事前にCADシステムを利用した効率的な図面作成を練習するとともに、大会前日の下見には必ず出席しましょう。
大会前の準備
「建築CAD」課題概要は、事前に公開されます。2018年大会の場合、RC造3階建てであることや、使えるCADシステム、作成すべき図面の種類、図面表現のルールは事前公開されました。
2017年大会までは2階建てが基本だったため、課題概要にある記載を見落としてしまうと、本番当日に困惑してしまうかもしれません。課題概要が公開されたら、必ず隅々まで目を通し、どのような課題が出るのか予測して対策を行いましょう。

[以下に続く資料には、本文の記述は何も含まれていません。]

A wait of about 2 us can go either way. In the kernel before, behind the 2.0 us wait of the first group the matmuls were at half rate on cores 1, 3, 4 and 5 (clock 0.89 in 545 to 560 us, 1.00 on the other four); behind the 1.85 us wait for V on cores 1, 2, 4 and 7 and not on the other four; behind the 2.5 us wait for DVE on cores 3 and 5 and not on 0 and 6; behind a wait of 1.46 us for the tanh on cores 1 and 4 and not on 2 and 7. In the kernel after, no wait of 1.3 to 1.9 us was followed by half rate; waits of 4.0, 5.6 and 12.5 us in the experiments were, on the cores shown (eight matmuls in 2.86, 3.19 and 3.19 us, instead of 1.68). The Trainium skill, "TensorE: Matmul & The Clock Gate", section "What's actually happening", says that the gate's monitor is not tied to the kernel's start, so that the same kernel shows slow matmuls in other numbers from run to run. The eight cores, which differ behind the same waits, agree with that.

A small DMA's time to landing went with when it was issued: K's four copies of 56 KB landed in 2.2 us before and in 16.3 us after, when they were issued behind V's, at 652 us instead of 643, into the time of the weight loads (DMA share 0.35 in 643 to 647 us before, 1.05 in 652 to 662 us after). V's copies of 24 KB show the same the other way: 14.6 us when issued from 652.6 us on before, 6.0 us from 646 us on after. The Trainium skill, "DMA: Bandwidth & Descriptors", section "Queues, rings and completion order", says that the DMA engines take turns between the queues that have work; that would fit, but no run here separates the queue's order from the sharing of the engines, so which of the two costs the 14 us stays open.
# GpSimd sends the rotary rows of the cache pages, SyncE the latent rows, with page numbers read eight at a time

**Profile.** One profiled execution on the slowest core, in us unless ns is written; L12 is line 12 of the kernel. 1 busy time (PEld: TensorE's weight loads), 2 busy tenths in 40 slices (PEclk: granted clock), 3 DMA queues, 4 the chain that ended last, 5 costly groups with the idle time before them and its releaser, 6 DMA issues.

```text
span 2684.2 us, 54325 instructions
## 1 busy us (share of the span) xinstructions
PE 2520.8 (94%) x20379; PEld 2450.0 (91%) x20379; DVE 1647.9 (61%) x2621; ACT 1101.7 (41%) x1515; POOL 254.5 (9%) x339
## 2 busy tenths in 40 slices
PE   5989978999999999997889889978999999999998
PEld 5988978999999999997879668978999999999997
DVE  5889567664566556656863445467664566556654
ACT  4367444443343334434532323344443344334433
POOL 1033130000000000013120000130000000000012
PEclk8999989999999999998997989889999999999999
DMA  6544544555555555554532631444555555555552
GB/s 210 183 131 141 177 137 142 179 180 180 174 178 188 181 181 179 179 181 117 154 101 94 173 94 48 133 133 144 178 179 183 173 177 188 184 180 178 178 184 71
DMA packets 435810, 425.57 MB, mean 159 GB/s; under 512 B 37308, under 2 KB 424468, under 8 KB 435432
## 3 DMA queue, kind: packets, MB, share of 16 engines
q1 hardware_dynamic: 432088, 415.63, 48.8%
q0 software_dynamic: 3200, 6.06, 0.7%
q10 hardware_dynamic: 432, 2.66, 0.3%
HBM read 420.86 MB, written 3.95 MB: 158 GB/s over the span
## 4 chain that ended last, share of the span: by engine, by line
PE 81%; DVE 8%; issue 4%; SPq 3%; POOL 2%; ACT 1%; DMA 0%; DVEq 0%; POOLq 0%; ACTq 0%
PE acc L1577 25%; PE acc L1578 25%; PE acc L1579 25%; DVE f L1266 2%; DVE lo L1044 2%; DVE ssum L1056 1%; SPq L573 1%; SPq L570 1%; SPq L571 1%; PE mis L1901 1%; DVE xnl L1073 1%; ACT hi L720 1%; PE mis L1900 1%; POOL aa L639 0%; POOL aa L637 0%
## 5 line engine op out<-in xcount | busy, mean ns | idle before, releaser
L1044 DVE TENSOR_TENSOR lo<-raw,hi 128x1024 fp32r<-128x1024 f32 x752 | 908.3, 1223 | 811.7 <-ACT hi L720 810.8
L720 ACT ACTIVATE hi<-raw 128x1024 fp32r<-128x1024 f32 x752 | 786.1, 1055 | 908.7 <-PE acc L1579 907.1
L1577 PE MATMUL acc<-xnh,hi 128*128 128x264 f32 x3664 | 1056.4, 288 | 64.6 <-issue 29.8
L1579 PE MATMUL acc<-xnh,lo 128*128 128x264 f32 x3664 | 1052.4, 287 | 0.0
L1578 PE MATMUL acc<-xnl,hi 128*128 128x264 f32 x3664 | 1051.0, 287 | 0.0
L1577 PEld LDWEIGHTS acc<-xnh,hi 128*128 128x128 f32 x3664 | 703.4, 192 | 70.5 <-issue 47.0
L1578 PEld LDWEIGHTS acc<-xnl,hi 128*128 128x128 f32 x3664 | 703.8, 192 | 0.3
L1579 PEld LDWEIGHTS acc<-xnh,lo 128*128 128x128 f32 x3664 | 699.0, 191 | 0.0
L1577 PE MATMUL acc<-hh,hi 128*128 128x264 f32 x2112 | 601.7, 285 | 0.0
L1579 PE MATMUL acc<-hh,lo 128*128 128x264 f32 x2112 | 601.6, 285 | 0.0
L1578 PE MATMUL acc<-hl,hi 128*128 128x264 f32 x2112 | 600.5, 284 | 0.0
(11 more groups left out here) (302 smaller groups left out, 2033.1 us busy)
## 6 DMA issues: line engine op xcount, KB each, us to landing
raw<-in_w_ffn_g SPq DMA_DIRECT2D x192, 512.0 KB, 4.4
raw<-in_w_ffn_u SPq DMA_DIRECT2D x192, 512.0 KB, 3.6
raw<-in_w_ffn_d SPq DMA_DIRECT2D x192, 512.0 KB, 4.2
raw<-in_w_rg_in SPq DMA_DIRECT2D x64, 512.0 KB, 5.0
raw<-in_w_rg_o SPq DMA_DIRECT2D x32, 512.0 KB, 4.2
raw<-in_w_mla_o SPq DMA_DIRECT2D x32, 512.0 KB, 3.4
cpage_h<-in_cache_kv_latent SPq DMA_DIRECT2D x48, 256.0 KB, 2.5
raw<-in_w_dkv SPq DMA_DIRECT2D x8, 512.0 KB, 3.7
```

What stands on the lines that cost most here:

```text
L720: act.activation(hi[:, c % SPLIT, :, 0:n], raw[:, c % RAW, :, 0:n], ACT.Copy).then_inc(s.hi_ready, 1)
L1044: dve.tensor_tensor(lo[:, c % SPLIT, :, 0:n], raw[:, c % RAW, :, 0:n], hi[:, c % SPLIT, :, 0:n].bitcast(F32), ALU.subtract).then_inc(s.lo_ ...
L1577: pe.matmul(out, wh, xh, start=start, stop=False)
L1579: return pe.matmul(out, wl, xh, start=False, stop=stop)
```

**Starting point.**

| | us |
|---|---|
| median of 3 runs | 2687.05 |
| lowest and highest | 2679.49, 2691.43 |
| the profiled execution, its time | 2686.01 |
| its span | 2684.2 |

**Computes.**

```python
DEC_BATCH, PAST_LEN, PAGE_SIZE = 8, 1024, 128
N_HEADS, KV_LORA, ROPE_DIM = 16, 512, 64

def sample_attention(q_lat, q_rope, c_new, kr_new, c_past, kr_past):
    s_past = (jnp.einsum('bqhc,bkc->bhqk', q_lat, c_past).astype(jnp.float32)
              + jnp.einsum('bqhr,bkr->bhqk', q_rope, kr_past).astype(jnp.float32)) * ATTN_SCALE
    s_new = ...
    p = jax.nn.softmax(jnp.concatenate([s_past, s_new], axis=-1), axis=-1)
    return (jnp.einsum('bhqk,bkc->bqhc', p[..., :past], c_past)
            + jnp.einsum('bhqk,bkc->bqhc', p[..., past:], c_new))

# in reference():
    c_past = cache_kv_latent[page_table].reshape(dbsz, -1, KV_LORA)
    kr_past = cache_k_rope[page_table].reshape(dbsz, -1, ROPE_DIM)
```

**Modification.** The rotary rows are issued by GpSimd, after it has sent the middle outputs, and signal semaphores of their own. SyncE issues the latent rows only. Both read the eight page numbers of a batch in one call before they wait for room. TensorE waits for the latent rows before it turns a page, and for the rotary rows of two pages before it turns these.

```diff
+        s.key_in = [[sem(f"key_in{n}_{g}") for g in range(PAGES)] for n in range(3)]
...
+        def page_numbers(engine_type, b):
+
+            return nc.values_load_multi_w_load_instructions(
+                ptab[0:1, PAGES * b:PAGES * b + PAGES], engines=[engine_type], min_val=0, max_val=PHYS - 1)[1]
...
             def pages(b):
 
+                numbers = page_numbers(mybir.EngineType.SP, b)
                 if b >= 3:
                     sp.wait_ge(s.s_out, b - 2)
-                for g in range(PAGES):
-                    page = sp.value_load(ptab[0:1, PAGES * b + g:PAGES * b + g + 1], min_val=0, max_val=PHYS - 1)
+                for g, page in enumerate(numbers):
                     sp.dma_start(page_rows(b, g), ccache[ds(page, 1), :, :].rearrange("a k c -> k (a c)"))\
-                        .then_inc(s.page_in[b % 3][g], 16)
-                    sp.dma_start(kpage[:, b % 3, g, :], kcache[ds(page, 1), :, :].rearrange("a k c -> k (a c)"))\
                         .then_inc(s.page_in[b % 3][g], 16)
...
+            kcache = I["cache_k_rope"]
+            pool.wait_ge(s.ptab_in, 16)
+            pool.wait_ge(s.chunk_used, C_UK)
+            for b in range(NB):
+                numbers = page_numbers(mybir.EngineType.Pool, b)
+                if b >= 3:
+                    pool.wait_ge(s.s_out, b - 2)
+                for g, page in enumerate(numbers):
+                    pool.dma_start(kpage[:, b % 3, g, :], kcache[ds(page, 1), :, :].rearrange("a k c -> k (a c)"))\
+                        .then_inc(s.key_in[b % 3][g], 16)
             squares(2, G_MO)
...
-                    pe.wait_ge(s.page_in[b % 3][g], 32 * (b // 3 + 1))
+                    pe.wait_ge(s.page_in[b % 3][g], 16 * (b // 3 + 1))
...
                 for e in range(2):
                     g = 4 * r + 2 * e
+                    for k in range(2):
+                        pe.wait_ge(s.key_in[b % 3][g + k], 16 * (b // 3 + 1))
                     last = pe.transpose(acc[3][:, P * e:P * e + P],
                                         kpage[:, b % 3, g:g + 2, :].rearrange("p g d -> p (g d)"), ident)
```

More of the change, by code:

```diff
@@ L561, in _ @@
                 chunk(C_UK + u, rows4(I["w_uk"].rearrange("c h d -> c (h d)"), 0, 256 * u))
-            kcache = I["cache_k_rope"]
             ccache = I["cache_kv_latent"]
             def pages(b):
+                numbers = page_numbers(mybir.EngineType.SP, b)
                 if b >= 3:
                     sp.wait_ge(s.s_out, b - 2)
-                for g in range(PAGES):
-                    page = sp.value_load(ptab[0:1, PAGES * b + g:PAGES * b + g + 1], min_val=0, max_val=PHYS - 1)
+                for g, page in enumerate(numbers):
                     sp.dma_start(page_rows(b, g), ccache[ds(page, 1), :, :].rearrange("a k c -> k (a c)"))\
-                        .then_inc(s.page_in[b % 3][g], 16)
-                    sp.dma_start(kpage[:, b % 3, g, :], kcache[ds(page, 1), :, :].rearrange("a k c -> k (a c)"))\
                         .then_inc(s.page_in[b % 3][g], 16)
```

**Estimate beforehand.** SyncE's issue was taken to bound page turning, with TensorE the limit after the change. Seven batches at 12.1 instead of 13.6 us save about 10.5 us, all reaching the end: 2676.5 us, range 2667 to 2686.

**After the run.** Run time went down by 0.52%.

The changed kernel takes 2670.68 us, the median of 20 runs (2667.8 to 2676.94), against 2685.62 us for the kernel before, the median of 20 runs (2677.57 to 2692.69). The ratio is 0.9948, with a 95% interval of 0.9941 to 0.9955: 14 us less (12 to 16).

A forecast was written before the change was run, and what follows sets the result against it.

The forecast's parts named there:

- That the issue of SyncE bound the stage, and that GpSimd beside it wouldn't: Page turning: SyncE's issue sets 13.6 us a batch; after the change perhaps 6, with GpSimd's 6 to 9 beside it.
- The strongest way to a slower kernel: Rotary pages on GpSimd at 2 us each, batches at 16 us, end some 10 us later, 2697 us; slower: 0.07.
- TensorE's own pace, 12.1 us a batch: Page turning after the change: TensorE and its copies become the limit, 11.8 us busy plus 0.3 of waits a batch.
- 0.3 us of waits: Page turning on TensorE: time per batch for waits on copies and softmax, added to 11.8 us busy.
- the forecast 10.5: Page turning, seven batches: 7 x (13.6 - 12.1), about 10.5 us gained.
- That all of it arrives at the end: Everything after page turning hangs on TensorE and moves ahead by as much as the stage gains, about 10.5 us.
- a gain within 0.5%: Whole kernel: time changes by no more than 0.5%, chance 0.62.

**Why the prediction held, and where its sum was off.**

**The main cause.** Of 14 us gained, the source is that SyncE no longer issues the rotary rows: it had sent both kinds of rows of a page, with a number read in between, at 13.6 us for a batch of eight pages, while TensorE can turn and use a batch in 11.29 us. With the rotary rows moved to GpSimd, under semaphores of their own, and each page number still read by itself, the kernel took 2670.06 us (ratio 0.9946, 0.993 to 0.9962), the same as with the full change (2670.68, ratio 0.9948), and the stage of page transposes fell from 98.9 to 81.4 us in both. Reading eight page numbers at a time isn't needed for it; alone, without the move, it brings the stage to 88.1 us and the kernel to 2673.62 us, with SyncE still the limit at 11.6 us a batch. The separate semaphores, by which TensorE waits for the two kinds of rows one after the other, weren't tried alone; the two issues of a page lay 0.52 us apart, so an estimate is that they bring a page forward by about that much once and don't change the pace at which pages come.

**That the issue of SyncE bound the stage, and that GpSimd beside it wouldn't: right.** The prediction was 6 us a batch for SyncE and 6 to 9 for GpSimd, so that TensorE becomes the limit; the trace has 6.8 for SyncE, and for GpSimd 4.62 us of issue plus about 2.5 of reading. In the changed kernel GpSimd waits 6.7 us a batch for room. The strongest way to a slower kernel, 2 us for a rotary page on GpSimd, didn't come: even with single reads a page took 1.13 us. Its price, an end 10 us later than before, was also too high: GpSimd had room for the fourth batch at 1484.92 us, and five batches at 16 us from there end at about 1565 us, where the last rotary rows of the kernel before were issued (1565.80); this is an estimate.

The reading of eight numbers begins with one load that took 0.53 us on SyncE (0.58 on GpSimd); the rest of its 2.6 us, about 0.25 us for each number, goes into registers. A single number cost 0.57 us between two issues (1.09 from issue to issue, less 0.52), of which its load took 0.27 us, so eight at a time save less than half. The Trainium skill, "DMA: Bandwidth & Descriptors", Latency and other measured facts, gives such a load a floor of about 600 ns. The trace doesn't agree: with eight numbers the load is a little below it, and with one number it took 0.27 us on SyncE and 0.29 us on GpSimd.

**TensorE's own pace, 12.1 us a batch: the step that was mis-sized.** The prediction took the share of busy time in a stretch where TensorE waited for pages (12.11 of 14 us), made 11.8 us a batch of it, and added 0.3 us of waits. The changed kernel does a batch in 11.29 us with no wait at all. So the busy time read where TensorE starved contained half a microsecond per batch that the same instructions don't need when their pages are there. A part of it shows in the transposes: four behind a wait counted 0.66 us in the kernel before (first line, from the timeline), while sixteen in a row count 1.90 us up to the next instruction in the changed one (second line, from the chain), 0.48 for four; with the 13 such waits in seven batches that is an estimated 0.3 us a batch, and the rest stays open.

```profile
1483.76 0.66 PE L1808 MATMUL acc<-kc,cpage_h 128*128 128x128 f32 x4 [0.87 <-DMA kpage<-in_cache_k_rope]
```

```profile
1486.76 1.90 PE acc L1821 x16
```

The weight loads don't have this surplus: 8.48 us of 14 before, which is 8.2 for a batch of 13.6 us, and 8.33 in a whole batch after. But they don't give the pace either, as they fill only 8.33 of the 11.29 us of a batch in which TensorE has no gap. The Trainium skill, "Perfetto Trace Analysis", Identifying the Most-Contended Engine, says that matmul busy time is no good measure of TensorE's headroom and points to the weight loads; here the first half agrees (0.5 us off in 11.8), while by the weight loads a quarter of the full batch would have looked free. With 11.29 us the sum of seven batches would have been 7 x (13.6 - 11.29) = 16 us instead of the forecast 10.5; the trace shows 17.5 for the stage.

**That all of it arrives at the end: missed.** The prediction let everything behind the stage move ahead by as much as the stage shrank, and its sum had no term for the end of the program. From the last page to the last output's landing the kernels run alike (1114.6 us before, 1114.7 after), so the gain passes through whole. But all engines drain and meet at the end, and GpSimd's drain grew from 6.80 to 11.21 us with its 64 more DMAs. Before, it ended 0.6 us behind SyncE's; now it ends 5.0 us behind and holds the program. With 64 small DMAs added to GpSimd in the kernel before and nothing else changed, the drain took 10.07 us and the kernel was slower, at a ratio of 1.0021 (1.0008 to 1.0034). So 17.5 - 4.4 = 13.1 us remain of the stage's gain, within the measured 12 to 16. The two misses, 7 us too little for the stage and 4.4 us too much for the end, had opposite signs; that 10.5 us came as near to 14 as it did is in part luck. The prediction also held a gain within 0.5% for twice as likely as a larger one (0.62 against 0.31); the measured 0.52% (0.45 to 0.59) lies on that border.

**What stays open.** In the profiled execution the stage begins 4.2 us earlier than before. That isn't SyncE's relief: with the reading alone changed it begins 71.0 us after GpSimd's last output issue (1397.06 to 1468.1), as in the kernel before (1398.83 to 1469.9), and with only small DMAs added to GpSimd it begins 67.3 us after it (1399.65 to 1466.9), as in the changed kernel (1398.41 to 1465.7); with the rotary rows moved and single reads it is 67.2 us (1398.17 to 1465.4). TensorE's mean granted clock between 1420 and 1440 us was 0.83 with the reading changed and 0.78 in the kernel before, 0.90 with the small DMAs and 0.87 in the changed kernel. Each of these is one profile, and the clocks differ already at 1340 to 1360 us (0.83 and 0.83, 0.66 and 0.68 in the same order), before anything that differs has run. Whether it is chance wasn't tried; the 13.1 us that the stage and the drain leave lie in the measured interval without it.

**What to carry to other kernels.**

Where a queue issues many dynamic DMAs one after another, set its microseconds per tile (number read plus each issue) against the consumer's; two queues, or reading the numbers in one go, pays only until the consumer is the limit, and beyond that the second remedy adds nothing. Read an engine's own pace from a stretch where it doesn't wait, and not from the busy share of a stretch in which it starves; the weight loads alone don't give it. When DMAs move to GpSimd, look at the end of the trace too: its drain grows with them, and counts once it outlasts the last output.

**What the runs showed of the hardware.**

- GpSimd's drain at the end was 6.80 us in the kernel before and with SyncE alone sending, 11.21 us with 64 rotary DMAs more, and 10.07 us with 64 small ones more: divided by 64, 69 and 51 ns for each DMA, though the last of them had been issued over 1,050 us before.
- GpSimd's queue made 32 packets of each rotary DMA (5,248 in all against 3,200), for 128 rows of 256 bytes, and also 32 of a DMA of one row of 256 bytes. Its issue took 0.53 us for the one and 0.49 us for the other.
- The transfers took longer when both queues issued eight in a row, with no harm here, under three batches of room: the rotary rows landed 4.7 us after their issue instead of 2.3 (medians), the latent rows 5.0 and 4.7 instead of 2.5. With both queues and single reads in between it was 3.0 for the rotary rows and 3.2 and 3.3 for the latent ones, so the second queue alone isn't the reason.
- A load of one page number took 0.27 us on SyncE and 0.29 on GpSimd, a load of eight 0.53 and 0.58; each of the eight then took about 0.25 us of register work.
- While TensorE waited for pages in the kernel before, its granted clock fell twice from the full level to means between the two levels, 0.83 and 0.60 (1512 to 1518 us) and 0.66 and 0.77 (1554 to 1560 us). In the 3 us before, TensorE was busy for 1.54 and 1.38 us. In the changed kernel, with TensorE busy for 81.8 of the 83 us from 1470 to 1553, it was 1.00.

作図練習を行う時は、事前公開の課題概要にある指示事項に従うことを忘れずに。線の太さや文字の大きさだけでなく、ISOに規定された図面表現の一部も守らなければなりません。
また、「機械CAD」同様、大会前日の会場下見にも参加する必要があります。会場下見で行うのは、以下の作業です。
<「建築CAD」会場下見で行うこと>
- 図面枠指示書を用いて図面枠を作成
- システムの動作確認
- CADシステムの設定(レイヤー・線種・寸法・ツールバー・文字・環境設定)
- 建築設備リスト図形ファイルの確認
選手が持参できるもの・会場で準備されるもの
「建築CAD」競技の会場には、次のものが用意されています。
<「建築CAD」で会場に用意されるもの>
- パソコン:Windows 7 Pro、TFT液晶ディスプレイ・JIS標準配列キーボード・マウス・マウスパッド・USB・CD/DVD-ROMドライブ
- CADソフト:AutoCAD 2017、JW-CAD Ver.8.03a
- プリンタ:A3サイズの印刷が可能なもの(全体で2台)
- OAデスクおよび椅子
- 脇机
<「建築CAD」で支給されるもの>
- A3プリンタ用紙(3枚)
- 外部記憶装置:(建築設備リスト図形ファイル入りUSBメモリ)
競技でJW-CADが使えるようになった以外は、会場で用意されるものに変更はありません。
選手が持参できるものは、以下に限られていますので気をつけてください。2017年大会ではスケールに三角スケールのことが明記されていませんでしたが、今大会では明記されました。
<「建築CAD」で持参できるもの>
- スケール:ミリメートル用(三角スケールでもOK)
- 筆記用具:鉛筆・シャープペンシル・マーカ等
- 電卓
障害特性のために上記以外のものを競技本番で使いたい場合は、事前に申請して許可を受けてください。
「建築CAD」の制限時間と2018年大会の講評
「建築CAD」の制限時間は、3時間30分です。2018年大会では、9時〜12時30分で実施されました。
短い時間で複数の図面を作成しなければならないため、高評価を得るには次の点がポイントとなります。
<「建築CAD」のポイント>
- 建築と製図規則の知識を使って複数の資料内容を図面にまとめる
- 建築CADシステムの機能を有効活用し、作図時間を短縮する
- 各階平面図・断面図・その他資料をもとに、寸法等を算出して南立面図を作成する
講評では、今大会の課題がRC造3階建てであったことや当日にならないと具体的な課題内容が公開されないことから、「これまでで最も難易度が高い」としていました。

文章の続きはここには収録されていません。